Adam Smith on Liberty

Doug Thorson writes The Freedom factory (‘life, liberty, and the Pursuit of Cash’) Here:

Adam Smith, who lived in the eighteenth century, provided the philosophical and most systematic arguments for the underpinnings of a laissez-faire economic system in his book “The Wealth of Nations.” Smith makes the argument that it was only the interference of government which disrupted the natural working of economic society and created poverty and decay rather than abundance and harmony.

As Smith explained:
The natural effort of every individual to better his own condition, when suffered to exert itself with freedom and security, is so powerful a principle, that it is alone, and without any assistance, not only capable of carrying on the society to wealth and prosperity, but of surmounting a hundred obstructions with which the folly of human laws too often encumbers its operations.

The drive for greater government regulation is the drive toward increased poverty, unemployment and the loss of liberty. With the Obama administration pushing an ever expanding federal government plan to take control of our financial institutions, health care system, the auto industry, and its attack on free speech, the time is now to clearly articulate the differences between free markets and free people, and government administered markets and government control of our lives
.”

Comment
Smith was more ‘nuanced’ (as is the fashion in these matters) about the causes of wealth creation (poverty is not ‘caused’; it is a consequence of the absence of wealth). Smith did not ‘underpin’ laissez-faire as an economic system in Wealth Of Nations. That is an ideological myth.

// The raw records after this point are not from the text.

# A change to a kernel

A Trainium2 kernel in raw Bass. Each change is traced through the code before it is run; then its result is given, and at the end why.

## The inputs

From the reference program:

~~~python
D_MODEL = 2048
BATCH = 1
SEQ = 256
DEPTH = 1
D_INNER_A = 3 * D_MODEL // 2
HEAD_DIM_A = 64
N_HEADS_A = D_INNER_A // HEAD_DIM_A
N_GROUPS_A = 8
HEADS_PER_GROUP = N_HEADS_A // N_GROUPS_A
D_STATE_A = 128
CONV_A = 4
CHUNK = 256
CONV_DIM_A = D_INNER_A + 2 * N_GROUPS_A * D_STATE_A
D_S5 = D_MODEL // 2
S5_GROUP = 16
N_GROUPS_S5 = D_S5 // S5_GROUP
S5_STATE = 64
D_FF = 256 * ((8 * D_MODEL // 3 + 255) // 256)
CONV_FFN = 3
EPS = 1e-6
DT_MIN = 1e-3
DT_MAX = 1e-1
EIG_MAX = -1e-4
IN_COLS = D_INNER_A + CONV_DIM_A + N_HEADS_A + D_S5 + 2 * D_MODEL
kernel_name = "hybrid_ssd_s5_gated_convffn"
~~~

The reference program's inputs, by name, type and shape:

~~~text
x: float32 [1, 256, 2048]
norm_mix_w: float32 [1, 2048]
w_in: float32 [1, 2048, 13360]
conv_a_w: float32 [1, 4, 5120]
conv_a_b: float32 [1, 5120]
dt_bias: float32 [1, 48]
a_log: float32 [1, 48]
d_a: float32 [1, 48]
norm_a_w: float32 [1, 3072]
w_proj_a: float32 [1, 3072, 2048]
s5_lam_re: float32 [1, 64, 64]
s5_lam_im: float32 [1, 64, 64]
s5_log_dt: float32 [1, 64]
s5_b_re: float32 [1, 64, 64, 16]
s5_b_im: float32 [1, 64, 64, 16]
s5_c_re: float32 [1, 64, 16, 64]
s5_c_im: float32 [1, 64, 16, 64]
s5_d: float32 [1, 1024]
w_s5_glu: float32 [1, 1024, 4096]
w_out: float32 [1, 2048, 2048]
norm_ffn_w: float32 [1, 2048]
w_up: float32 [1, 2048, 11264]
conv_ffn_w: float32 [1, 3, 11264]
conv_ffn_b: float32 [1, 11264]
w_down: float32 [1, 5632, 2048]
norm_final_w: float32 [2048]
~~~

He wrote a critique of the existing political economy of the British state and, by implication, of other European states. He did not dismiss all government actions and interventions; his critique focused on specific government policies, some in place since the 16th century, summarized as mercantile political economy, and which directly hindered the creation of wealth and thereby allowed poverty to continue for a segment of the population.

These mercantile policies included ‘jealousy of trade’ against neighbours (who were Britain’s customers), wars that projected political interferences in continental countries and not to promote legitimate defence interests of an island society, erroneous policies of hoarding gold and silver which led to tariffs and prohibitions on wealth creating trade, laws and statutes than inhibited capital and labour mobility (the Town Guilds, Corporate monopolies of wholesale and retain trades, Apprentices Statutes, and Settlements Acts, all of which were promoted by legislators and those who influenced them, and, the roles of Chartered Trading Monopolies (the East India Company) and the foundation of colonies in North America, which grossly distorted wealth creation through trade monopolies, excess profits, and expensive wars to maintain, well beyond any benefit to Britain.

In response to these inhibitions by government policies, Smith advocated a substantial role for government in funding the infrastructure investment across Britain in project to ‘facilitate commerce’, such as in a national road-building programme, the creation of safe harbours for trade and travel, canals between population centres, the paving of large towns, street lighting, sewage and waste disposal, and the proper administration of ‘police’ (a broader term than modern day usage, which included ensuring the appropriate supply and regular availability of subsistence for town populations.

He also advocated national education facilities in ‘little schools’ in every parish to educate every child to ‘read, write, and do account’, preferably with some geometry in place of Latin because such skills would be more suitable for young adults looking for work. He also made a little noticed case for government palliative care for people suffering leprosy and ‘other loathsome diseases’ (a provision with large future cost implications).

Smith saw competition as the major stimulus for commerce in place of monopoly and regarded many ‘merchants and manufacturers’ as a barrier to the growth of commerce from the attempts to lobby legislators and those who influenced them for trade protection and special privileges.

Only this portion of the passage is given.